林外,天高云淡,秋风慵懒,两三匹马在远处悠闲地嚼着尚有绿意的秋草,一派田园般的静谧。陈东升看到此景却如寒冬腊月浇了一头冷水,顿时周身寒意阵阵,眼前除了马与车,焉有白香凝等人踪迹?只见马蹄人鞋印迹凌乱,显是惊遭变故。见此景,白胜群惊道:“遭了,中计了!”
陈东升强打精神,道:“莫慌!细细勘查,莫要漏掉蛛丝马迹!”
林奇急道:“若是调虎离山之计,那列镖队定脱不了干系!现在速速回追!”
陈东升道:“既然是调虎离山,目标定是周师弟,现在再去追那镖队岂不是再中埋伏?况且此事也不能肯定与镇远镖局有关。”陈东升说出此话脑中却显出石灵璐千娇百媚的倩影。
白胜群等不及,几步窜至马车前便要掀帘观瞧。陈东升心中一惊,喊道:“白少主切莫心急!车内恐有算计!”白胜群略一迟疑,陈东升轻拍他肩膀,长剑轻挑蓝布花帘侧身观瞧,车内空无一人,只棉被衣物凌乱,一柄长剑横落其间。陈东升蹙眉道:“毛师弟虽只十五六岁,但就其武功来说并不是束手就擒之辈啊,不过从眼前情景看来,他真的无还手之力!”
“陈师兄,此处一滩血迹,看来有人已受重伤!”胡延寿自马车旁蹲地查看,陈东升脸色凝重,道:“血量甚巨!受伤之人恐有性命之忧!”
白胜群脸色苍白,冷汗纷纷落下,口中喃喃有词道:“小妹,你千万莫有何闪失!大哥......唉!”
陈东升行至马车前眉头稍展道:“众位兄弟,据我所断,外袭之人至少有三。一人步伐沉重,鞋印颇深,武功必不甚高,但另几人武功定是惊人,毛师弟非但无还手之力,香凝少主也未能阻拦。

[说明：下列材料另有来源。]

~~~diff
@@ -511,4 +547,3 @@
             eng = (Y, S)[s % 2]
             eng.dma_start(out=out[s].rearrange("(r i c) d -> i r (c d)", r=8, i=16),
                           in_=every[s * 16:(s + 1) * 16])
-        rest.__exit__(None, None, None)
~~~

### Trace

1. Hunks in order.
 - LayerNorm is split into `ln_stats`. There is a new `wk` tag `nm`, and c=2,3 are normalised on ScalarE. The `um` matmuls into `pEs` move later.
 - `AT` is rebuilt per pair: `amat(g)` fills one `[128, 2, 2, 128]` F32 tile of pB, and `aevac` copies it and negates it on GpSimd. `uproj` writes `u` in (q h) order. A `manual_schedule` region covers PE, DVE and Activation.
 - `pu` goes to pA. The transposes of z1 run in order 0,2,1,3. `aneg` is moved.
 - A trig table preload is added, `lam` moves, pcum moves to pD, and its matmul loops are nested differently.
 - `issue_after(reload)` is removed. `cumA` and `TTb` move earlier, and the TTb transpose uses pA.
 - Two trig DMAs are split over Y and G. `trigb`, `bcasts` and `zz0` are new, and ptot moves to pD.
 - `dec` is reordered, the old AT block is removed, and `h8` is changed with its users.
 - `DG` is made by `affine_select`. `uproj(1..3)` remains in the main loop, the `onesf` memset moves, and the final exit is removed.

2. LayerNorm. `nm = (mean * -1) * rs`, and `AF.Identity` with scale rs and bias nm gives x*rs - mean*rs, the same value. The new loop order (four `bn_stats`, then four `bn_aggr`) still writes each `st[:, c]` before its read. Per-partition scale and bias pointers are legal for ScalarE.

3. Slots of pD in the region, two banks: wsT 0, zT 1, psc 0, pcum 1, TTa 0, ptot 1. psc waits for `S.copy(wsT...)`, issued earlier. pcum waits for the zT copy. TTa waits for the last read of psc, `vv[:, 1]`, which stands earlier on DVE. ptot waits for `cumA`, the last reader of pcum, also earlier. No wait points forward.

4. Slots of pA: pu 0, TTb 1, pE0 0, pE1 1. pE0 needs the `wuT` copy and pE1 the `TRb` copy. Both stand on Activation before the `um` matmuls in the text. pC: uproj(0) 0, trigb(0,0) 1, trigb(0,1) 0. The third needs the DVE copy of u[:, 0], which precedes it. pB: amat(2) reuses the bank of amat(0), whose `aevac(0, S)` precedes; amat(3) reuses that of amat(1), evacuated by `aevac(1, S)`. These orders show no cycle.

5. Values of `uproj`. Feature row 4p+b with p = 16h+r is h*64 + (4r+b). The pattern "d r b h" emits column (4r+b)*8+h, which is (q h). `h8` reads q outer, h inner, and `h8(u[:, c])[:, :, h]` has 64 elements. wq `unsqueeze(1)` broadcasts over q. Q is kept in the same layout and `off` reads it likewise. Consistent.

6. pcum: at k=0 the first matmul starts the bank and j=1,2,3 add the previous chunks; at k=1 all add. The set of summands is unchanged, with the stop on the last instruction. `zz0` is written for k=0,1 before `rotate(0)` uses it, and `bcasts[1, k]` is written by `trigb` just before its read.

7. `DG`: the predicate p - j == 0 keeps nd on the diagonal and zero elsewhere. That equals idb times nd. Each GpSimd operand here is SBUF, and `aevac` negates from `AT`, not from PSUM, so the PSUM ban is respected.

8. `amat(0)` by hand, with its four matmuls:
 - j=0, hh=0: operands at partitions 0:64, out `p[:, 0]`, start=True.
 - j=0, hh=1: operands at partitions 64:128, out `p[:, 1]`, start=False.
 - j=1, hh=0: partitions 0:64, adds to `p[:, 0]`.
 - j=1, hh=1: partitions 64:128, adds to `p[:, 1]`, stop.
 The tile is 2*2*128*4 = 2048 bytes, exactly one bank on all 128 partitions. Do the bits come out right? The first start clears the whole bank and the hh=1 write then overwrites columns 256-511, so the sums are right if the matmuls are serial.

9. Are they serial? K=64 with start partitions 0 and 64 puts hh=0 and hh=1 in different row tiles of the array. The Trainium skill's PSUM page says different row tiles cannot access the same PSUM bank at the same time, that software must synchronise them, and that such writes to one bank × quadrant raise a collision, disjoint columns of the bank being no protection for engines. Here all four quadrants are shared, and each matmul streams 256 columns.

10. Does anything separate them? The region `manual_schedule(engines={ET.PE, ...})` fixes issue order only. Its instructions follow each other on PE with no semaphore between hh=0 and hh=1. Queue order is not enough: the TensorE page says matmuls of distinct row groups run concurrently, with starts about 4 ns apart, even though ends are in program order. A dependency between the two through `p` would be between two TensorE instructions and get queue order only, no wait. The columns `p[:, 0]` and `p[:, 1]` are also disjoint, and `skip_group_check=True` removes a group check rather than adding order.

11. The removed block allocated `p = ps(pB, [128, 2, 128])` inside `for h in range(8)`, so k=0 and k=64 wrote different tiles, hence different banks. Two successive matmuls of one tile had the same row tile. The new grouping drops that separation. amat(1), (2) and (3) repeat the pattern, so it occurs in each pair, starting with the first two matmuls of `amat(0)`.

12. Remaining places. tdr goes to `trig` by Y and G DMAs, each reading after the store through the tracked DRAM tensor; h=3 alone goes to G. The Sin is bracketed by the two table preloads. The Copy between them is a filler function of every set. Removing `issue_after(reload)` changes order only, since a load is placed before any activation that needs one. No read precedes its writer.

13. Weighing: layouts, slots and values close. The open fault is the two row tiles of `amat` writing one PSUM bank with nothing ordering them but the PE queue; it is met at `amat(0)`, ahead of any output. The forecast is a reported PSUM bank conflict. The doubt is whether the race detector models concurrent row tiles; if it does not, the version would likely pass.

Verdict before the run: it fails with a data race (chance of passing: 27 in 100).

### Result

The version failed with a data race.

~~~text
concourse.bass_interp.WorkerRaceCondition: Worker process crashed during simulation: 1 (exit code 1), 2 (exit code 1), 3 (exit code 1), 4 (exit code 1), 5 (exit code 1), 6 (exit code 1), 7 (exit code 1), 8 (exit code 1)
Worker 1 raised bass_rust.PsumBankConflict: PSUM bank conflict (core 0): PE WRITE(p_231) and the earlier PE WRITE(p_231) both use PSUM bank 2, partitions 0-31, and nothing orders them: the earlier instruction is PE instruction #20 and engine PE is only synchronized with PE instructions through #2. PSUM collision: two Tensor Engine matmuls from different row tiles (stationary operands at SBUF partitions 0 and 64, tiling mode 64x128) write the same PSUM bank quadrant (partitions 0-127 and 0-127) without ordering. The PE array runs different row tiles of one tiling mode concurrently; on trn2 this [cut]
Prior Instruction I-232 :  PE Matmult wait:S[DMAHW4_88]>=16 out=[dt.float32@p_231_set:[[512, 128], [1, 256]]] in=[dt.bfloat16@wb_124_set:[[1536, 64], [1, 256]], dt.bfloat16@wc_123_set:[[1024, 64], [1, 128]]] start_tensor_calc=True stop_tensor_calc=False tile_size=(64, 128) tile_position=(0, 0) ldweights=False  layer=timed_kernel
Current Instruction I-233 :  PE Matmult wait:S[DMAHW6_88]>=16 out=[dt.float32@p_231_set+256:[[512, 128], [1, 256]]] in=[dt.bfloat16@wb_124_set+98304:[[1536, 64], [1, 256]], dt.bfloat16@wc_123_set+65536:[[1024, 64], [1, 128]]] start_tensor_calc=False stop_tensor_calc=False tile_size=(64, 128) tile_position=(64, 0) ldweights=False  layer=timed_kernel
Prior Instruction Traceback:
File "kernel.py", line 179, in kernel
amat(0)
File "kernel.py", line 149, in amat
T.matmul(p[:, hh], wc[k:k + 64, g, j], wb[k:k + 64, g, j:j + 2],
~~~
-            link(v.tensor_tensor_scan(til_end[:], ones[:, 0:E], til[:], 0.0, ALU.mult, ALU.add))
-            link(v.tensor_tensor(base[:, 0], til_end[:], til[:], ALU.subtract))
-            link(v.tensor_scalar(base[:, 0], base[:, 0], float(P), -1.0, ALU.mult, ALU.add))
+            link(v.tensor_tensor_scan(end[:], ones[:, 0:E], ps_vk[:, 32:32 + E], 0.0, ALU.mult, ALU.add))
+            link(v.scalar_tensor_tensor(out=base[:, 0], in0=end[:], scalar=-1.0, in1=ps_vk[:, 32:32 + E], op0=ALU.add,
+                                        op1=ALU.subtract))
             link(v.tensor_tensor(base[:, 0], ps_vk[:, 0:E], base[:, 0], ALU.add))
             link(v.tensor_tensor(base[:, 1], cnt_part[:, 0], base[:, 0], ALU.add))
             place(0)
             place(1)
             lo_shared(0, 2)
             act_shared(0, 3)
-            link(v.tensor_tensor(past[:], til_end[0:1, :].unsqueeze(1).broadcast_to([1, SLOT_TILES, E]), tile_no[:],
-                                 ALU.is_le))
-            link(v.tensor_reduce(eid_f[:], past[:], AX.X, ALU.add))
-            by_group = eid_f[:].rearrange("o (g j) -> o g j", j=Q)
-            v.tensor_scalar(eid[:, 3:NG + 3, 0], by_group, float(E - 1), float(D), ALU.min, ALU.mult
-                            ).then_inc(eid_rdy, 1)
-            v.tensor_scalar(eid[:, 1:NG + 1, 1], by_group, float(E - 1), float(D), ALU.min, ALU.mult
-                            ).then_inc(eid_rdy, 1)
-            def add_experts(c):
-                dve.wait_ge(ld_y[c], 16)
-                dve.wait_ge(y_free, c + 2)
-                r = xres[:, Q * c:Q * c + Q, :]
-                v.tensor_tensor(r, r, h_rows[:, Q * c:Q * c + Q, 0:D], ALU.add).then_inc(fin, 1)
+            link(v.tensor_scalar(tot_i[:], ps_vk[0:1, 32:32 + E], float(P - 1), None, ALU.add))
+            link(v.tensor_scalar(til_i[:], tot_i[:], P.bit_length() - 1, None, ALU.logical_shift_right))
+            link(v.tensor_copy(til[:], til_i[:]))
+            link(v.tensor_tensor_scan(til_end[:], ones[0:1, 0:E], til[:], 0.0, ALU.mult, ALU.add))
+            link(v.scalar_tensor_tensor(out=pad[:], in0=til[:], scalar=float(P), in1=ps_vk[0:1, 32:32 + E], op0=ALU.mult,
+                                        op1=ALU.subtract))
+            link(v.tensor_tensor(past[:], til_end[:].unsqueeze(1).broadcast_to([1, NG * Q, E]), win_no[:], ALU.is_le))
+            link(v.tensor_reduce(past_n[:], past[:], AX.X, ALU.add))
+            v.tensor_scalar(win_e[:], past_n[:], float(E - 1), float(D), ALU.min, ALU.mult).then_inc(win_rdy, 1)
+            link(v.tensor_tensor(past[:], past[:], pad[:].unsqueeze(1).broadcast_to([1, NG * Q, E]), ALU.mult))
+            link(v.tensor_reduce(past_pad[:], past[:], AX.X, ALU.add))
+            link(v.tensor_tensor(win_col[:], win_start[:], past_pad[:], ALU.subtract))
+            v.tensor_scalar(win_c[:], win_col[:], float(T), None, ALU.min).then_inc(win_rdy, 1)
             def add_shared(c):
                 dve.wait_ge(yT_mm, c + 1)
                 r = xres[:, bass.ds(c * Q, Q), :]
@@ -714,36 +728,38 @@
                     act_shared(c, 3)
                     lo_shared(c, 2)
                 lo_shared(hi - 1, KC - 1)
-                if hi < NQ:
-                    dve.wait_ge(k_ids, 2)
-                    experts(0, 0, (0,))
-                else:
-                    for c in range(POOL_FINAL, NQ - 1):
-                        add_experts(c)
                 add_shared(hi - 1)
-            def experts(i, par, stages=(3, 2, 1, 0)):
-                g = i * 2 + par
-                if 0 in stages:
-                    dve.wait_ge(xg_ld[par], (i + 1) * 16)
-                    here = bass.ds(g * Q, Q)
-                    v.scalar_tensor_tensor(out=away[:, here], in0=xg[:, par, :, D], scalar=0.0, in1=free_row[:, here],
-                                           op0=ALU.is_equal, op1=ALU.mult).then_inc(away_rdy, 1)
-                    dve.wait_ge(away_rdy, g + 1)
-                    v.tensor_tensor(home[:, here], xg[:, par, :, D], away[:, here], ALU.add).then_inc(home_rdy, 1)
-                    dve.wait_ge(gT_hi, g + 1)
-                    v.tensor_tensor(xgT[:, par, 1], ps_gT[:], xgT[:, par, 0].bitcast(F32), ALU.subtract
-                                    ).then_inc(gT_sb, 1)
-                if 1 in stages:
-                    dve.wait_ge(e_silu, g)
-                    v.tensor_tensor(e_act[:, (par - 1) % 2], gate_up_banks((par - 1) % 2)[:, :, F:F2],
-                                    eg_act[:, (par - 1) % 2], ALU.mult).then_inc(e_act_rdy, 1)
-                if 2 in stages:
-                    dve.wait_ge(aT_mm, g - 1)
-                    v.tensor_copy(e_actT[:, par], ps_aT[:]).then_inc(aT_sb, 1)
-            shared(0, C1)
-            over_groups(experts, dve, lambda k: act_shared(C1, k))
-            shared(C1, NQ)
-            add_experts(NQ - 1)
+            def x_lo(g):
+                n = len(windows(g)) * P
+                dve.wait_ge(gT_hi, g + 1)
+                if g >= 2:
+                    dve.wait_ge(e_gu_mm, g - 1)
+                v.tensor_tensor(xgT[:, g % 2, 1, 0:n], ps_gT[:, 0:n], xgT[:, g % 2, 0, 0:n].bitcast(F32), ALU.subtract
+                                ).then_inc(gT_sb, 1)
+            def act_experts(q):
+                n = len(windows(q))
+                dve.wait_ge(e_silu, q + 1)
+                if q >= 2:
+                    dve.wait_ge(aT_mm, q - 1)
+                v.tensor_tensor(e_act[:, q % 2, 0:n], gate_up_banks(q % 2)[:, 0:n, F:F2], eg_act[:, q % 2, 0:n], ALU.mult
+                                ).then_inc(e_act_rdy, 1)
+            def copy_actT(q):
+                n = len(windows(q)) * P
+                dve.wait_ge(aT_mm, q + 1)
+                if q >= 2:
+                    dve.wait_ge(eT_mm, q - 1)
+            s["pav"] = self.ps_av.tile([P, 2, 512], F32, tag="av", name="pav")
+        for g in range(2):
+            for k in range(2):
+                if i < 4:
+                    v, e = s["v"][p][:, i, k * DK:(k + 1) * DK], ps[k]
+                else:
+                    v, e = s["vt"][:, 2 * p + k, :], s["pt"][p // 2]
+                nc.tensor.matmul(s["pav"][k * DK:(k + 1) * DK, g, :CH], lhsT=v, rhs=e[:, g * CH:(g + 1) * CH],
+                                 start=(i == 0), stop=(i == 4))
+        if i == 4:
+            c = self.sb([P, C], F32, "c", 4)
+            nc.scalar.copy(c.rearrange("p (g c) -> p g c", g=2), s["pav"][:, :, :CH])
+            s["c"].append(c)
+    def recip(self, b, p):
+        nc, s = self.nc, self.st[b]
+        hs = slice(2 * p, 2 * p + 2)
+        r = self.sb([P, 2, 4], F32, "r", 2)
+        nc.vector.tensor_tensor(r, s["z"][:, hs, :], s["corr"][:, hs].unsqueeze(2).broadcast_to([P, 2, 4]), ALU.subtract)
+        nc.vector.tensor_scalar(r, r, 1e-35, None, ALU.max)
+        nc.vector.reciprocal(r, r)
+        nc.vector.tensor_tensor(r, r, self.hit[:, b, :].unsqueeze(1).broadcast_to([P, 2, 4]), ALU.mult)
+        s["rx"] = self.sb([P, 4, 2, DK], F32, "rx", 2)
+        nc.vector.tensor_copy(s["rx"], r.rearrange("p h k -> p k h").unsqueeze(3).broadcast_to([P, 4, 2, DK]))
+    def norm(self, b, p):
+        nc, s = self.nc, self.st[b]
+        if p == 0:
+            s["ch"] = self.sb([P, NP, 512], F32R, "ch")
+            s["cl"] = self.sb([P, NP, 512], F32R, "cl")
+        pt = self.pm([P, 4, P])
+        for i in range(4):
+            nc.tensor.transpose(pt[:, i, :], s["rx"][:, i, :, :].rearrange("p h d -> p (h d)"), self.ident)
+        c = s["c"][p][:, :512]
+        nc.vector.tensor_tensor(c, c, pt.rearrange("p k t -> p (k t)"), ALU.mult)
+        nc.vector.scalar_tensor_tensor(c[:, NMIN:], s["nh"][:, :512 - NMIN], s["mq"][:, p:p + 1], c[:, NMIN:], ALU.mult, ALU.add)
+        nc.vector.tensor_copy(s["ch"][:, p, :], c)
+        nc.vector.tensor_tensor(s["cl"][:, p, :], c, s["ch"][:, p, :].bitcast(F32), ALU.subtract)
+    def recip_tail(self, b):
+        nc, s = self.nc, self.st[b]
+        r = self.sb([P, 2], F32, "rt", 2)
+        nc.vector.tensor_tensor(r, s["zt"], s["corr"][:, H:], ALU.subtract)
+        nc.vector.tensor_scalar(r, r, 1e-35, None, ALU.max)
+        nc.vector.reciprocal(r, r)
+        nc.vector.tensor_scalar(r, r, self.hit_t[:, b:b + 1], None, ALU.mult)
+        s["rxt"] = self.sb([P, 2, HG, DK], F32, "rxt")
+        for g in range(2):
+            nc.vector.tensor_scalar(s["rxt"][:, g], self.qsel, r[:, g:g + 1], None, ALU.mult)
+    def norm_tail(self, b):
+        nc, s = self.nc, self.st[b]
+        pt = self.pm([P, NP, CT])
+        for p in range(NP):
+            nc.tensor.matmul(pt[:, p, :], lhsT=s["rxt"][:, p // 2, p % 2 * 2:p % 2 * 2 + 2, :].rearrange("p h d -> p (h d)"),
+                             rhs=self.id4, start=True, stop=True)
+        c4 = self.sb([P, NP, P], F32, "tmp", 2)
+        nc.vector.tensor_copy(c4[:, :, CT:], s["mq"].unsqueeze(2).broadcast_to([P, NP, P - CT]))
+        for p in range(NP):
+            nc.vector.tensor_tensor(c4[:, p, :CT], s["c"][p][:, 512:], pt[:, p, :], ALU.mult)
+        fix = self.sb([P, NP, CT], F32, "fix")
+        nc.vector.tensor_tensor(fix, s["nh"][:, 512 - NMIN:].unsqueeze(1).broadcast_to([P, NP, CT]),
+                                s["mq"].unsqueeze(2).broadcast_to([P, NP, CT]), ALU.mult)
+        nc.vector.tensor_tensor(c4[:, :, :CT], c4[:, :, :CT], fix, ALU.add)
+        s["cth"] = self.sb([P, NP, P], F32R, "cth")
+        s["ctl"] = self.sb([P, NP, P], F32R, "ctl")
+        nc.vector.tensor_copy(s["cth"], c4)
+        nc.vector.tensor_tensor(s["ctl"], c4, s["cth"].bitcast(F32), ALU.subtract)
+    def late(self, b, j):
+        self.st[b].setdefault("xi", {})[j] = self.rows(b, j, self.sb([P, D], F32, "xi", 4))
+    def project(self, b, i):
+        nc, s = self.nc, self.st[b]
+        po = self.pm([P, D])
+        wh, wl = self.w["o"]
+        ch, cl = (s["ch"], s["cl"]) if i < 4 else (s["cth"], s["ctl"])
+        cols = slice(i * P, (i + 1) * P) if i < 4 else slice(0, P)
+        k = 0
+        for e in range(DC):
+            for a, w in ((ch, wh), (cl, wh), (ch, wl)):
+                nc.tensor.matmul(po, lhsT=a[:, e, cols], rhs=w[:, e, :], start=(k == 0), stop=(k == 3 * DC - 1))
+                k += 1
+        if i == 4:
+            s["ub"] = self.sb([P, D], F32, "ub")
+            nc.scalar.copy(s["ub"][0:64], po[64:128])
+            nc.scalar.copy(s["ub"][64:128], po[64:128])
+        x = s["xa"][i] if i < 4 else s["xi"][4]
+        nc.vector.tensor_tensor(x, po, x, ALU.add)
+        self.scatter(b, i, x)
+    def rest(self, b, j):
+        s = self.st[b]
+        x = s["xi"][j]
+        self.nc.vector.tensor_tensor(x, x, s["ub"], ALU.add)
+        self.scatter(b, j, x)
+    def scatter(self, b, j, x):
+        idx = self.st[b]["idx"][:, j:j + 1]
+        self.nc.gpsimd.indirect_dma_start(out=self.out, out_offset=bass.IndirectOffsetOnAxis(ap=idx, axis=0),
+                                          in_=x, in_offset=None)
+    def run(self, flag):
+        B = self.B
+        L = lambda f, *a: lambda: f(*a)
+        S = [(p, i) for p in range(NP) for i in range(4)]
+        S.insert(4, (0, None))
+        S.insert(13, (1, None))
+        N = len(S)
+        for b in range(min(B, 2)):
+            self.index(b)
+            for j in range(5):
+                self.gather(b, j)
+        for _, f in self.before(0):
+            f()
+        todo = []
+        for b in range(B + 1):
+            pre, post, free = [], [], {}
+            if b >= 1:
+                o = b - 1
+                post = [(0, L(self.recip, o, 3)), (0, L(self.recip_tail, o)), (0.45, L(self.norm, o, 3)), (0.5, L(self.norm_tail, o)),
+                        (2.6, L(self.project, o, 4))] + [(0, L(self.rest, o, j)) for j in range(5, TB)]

观马蹄之印去势甚急,定是香凝少主紧追不舍,而这一滩血迹定是那车夫所留,他不会武功,定是已遭不测!”
胡延寿点头道:“十万火急,我们沿马蹄踪迹速追!”
陈东升道:“我与白少主上马,林奇与延寿驾车!事不宜迟,快!”
众人循迹追去,一路马车声隆,尘烟四起,行至一山间岔道,只听白胜群一声欢叫,翻身下马,俯身捡起一物,却是一做工精巧玉钗,白胜群毫不疑迟上马一指偏北小路道:“小妹留下记号,这是她的玉钗,定是去了北路!”众人向北追去,一路之上白胜群不断拾取白香凝所留玉佩,耳珠等物,直追至一无名山腰,此时天已蒙黑,又行三里,众人眼前一亮,前面不远一匹红马徘徊于山间小路,白胜群道:“香凝的火云驹!”随即拔剑策马前去,喊道:“小妹莫怕!哥哥来了!”走近一瞧,马上却空无人影,火云驹马蹄哒哒,声音在山间回响,显得这山间小道更是阴森恐怖。
陈东升驱马向前,行至不远一声惊呼:“不好!”众人心惊,循声望去,只见一人横卧于山石旁,已无动静,白胜群鼻子一酸失声喊道:“小妹!”